A reader sent in the following interesting example of process substitution.

# Script fragment taken from SuSE distribution:

# --------------------------------------------------------------#
while read  des what mask iface; do
# Some commands ...
done < <(route -n)  
#    ^ ^  First < is redirection, second is process substitution.

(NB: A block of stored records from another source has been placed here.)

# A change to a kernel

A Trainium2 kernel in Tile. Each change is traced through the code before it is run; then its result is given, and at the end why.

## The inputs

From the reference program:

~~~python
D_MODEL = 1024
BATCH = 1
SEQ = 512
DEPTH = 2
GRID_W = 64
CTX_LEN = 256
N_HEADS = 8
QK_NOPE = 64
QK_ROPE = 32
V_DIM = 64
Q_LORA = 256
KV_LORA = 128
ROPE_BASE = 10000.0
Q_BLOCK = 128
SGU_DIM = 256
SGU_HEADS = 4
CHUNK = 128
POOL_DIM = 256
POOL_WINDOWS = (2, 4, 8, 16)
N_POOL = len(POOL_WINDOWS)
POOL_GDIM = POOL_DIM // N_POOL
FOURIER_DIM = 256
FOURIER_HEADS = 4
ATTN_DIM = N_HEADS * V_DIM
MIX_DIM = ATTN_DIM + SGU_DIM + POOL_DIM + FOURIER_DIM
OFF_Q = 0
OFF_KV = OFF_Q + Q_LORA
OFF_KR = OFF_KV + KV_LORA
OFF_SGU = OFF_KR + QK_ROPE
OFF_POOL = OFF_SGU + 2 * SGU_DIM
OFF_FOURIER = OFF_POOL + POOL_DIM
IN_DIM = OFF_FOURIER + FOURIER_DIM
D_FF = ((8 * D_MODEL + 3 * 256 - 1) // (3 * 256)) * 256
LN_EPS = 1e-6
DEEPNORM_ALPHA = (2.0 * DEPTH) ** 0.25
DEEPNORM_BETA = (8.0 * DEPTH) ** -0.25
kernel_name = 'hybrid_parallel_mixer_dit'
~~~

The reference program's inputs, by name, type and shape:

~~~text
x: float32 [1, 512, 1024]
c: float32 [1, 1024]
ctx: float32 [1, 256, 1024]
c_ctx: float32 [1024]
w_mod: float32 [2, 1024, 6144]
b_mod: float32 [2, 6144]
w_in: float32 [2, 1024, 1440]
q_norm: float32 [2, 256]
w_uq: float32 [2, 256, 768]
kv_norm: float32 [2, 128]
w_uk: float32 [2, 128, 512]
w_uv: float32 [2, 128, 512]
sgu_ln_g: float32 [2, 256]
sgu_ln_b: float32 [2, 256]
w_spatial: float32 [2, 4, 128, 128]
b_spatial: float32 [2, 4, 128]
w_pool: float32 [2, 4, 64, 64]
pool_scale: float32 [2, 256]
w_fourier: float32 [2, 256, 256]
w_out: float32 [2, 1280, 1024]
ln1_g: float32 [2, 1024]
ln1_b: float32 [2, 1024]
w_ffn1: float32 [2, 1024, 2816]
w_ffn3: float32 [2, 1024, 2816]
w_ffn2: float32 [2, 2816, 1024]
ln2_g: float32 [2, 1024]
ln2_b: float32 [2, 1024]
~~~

# To test it, let's make it do something.
while read  des what mask iface; do
  echo $des $what $mask $iface
done < <(route -n)  

# Output:
# Kernel IP routing table
# Destination Gateway Genmask Flags Metric Ref Use Iface
# 127.0.0.0 0.0.0.0 255.0.0.0 U 0 0 0 lo
# --------------------------------------------------------------#

#  As StИphane Chazelas points out,
#+ an easier-to-understand equivalent is:
route -n |
  while read des what mask iface; do   # Variables set from output of pipe.
    echo $des $what $mask $iface
  done  #  This yields the same output as above.
        #  However, as Ulrich Gayer points out . . .
        #+ this simplified equivalent uses a subshell for the while loop,
        #+ and therefore the variables disappear when the pipe terminates.
	
# --------------------------------------------------------------#
	
#  However, Filip Moritz comments that there is a subtle difference
#+ between the above two examples, as the following shows.

(
route -n | while read x; do ((y++)); done
echo $y # $y is still unset

while read x; do ((y++)); done < <(route -n)
echo $y # $y has the number of lines of output of route -n
)

More generally spoken
(
: | x=x
# seems to start a subshell like
: | ( x=x )
# while
x=x < <(:)
# does not
)

# This is useful, when parsing csv and the like.
# That is, in effect, what the original SuSE code fragment does.

Notes

[1]

This has the same effect as a named pipe (temp file), and, in fact, named pipes were at one time used in process substitution.